Брат Фёкл поморгал. Буквы манускрипта дрожали, этот липкий воздух. Словно испарения от страниц…
И вдруг он всё понял. Но только не мог поверить, что такое возможно. Этот бесценный экземпляр «Деяний Святых» вовсе не подвергся дурному хранению. И страницы древнего манускрипта потемнели совсем по другой причине. Брат Фёкл вдруг печально улыбнулся, смущённо, беспомощно…
– Аква, – тихо прошептал он. – Кто теперь позаботится…
Вот чем были этот воздух, показавшийся липким, и сырость, исходящая от страниц. Его отравили. Книга пропитана ядом. Эссенция…
Брат Фёкл схватил перо и свои страницы и бросился прочь, к раскрытому окну. Вот почему становилось легче, когда он удалялся от Книги. Но яд уже проник в кровь, уже делает своё дело; крепчайшая эссенция грибных спор, которая испаряется, быстро улетучивается при свете, и следов не останется.
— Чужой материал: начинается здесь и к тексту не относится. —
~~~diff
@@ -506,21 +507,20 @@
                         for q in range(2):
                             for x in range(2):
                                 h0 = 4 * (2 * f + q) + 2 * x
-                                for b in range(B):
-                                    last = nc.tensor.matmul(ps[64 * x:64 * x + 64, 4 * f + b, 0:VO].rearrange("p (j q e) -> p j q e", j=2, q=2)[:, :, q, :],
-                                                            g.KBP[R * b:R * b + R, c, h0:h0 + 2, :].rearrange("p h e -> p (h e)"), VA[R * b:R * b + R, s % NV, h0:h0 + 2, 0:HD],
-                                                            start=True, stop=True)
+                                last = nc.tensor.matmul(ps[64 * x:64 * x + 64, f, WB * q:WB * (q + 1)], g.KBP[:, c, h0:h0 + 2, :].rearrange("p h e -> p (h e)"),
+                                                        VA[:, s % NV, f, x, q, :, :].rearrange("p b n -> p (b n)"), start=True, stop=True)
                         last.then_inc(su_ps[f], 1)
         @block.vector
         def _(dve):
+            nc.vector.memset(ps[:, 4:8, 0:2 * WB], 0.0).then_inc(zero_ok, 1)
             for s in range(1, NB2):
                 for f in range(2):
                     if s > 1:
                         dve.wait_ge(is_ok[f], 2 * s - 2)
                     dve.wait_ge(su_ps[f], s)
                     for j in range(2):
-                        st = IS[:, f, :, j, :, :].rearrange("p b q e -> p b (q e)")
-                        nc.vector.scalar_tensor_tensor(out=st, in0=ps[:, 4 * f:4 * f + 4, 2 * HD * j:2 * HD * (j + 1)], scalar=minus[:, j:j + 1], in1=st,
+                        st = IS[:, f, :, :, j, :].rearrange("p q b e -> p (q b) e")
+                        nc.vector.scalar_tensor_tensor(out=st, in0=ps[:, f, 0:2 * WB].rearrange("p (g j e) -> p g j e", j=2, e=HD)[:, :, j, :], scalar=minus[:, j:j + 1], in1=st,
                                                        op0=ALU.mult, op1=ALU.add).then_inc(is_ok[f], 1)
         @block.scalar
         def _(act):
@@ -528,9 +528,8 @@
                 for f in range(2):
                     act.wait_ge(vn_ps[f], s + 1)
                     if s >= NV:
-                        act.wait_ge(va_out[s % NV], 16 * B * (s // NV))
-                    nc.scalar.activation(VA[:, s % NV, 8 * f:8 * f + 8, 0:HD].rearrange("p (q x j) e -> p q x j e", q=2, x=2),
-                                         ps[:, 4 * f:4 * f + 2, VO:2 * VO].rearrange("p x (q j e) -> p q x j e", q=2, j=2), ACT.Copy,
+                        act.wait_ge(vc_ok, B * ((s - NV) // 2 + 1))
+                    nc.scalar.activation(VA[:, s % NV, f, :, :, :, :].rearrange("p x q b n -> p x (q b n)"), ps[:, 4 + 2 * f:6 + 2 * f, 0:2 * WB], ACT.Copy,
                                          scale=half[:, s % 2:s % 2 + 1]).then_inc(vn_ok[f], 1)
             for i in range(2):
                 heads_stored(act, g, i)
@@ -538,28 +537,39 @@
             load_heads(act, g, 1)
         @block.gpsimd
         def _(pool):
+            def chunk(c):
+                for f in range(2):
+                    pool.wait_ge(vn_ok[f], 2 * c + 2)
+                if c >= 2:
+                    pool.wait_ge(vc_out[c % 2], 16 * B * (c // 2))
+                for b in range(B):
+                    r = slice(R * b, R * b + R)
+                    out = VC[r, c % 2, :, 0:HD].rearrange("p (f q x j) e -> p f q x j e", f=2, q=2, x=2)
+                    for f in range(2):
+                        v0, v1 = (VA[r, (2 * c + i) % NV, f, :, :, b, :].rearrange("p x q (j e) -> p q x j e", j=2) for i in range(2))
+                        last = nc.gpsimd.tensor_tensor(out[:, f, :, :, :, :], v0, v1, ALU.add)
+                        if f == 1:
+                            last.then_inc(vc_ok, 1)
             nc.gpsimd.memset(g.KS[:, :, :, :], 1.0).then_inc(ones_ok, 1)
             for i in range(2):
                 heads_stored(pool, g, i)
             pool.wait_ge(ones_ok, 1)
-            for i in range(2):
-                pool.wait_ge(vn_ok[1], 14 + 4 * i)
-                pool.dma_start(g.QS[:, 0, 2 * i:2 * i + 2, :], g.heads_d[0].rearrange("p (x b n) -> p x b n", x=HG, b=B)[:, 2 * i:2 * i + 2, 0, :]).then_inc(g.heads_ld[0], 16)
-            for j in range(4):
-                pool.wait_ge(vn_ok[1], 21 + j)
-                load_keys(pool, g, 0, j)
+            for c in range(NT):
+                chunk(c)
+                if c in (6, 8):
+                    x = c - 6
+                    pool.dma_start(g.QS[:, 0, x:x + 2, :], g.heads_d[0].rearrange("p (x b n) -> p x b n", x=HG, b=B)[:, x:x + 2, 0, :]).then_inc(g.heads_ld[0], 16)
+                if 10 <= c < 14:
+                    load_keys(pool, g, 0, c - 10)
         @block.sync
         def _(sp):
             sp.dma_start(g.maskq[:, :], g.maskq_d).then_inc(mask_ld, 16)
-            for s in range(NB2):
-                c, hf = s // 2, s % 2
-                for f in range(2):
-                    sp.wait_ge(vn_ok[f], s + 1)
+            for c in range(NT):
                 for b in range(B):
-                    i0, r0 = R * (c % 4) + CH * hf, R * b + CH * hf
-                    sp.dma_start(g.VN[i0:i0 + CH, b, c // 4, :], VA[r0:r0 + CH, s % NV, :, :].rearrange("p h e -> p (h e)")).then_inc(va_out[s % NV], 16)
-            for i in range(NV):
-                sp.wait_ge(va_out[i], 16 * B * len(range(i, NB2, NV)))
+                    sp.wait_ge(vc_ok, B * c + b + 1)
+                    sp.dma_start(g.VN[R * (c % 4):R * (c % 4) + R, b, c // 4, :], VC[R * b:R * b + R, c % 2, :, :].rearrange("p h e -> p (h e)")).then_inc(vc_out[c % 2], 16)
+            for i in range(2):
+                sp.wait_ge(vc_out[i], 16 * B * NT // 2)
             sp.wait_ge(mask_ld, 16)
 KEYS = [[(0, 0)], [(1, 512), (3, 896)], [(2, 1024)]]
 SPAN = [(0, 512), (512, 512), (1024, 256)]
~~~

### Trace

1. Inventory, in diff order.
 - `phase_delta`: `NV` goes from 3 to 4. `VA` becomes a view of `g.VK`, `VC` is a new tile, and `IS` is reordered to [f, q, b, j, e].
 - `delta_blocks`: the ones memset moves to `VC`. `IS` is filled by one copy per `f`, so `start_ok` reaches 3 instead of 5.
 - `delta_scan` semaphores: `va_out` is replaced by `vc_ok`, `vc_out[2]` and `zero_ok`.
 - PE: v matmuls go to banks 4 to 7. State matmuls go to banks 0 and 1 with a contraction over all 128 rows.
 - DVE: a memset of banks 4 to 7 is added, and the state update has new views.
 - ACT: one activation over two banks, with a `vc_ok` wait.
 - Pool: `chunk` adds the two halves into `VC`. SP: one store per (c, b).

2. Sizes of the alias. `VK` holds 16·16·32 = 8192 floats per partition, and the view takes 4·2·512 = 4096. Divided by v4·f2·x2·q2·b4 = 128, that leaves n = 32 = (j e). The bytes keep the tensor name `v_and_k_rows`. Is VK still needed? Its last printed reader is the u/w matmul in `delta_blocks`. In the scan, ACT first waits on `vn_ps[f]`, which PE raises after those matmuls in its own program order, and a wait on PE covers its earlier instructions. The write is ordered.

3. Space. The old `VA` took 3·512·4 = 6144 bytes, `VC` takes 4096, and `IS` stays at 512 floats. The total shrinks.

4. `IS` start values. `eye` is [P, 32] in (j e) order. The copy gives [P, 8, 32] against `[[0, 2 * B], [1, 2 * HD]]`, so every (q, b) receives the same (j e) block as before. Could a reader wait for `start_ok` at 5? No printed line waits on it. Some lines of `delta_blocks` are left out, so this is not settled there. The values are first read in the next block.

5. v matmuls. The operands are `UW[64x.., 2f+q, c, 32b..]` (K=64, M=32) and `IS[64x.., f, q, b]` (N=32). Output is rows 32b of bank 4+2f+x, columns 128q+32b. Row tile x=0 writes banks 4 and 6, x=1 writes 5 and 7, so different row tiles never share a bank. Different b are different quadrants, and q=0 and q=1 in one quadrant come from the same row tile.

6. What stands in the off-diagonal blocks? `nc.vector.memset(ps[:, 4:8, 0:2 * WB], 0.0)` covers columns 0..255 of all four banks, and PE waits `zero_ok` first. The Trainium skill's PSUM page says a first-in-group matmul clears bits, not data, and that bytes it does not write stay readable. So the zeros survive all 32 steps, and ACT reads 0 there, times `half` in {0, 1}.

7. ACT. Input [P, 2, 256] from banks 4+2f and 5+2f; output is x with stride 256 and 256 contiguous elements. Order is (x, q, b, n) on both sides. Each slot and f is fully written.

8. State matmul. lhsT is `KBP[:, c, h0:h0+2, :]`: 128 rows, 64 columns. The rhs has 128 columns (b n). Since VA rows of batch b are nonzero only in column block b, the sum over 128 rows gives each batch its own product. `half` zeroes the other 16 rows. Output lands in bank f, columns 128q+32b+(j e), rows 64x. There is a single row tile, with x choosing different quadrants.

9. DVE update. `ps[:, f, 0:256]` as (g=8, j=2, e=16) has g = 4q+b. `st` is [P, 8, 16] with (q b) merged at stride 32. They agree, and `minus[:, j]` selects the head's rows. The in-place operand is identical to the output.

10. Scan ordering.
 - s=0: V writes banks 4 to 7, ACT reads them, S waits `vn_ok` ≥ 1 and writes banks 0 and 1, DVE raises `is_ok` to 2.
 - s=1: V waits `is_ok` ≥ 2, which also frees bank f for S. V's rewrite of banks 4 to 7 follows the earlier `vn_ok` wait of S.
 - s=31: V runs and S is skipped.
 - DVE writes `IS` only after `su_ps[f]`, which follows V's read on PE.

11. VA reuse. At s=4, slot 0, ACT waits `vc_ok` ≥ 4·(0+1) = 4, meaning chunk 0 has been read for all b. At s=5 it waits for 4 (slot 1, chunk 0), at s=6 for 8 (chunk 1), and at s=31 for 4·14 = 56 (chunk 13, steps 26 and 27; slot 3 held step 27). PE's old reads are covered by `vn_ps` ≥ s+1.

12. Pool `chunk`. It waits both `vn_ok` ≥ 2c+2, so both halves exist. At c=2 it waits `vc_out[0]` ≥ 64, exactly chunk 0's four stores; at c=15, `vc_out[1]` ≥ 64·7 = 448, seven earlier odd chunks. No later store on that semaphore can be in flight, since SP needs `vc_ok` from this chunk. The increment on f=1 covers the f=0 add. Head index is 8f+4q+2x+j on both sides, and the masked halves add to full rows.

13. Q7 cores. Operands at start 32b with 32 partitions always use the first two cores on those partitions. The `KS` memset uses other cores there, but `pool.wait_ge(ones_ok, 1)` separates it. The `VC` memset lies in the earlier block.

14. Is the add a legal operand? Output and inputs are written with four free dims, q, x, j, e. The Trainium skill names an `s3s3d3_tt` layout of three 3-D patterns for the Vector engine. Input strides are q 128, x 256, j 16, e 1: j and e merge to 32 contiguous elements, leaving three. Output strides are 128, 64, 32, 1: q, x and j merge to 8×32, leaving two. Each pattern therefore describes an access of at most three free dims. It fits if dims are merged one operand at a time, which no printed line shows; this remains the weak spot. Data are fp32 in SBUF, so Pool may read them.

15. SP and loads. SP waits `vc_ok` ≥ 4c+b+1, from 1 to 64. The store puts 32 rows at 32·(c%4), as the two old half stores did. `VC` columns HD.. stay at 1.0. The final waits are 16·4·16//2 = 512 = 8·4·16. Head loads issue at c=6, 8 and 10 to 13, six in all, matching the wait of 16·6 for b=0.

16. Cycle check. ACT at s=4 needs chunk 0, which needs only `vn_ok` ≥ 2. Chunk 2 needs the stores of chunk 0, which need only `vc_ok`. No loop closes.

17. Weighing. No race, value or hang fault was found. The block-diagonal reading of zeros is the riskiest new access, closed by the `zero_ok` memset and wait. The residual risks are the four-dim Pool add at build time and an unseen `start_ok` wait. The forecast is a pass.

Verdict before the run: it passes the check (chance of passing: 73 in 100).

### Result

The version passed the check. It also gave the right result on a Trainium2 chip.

Ещё с этой сиротливой печалью, но уже и почти равнодушием брат Фёкл вспомнил, как ему передавали Книгу, бережно завёрнутую в несколько слоёв плотной материи.
– Возлюбленные братья, как же… – прохрипел брат Фёкл. Слабо присел на краешек лавки, попытался разложить записи на ровной поверхности, глядя на расплывчатые буквы. Поднёс к листу чернильное перо…
Его отравили. Убили, и обратного пути уже нет. Но, может, он успеет, успеет записать как можно больше. Не разоблачений, нет, а ту великую простую и чудесную тайну, что успел узреть…
Однако брату Фёклу больше не было отведено времени. Он словно стал давиться своим горячим распухшим языком. На краешке губ выступила пена, и, не успев вновь добраться до спасительного окна, возможно, давшего хоть небольшую передышку, брат Фёкл опрокинул лавку и рухнул на дощатый пол своей кельи.
Дымчатый котёнок посмотрел на него в удивлении – двуногий наделал грохота. Но пришедшая вслед тишина оказалась недолгой. Скрипнула половица, котёнок прижал уши к голове и негромко зашипел. В келье брата Фёкла появились двое посторонних – тоже двуногие, но пахло от них не так, как от Возлюбленных братьев, к чьему запаху котёнок успел привыкнуть, потому что не знал другого.
– Он умер? – Голос был тихий, приглушённый плотной тканью, нижняя половина лиц укрыта косынками.
– Не знаю. Наверное… Вот она.
– Да, но…
– Забирай скорее.
– Конечно.
Один из вошедших осторожно, не касаясь тела, переступил через брата Фёкла. Взял со стола манускрипт, схлопнул тяжёлые половинки, закрывая замочки на переплёте, бережно, но не с почтительным трепетом книжного человека, а, скорее, чтоб не навредить ценному товару, отправил Книгу на дно матерчатой сумки.
– Всё, уходим.
– Подожди. Надо закрыть ему глаза.
– Во имя всех святых…
Но тот, кто забрал Книгу, склонился над братом Фёклом, – котёнок снова зашипел, – перекинув сумку за спину, чтоб не мешала, протянул ладонь и неожиданно, совсем неподобающе вскрикнул. Потому что сам он и его напарник в следующее мгновение сделались свидетелями довольно жуткой сцены. Возможно, на последнем импульсе агонии старый монах вдруг ухватил за руку склонившегося над ним человека. В ужасе, но ещё больше в замешательстве, тот попытался высвободиться, котёнок шипел, а пена теперь вовсю прибывала из полураскрытого рта старого монаха. Но рука его проявила внезапную силу.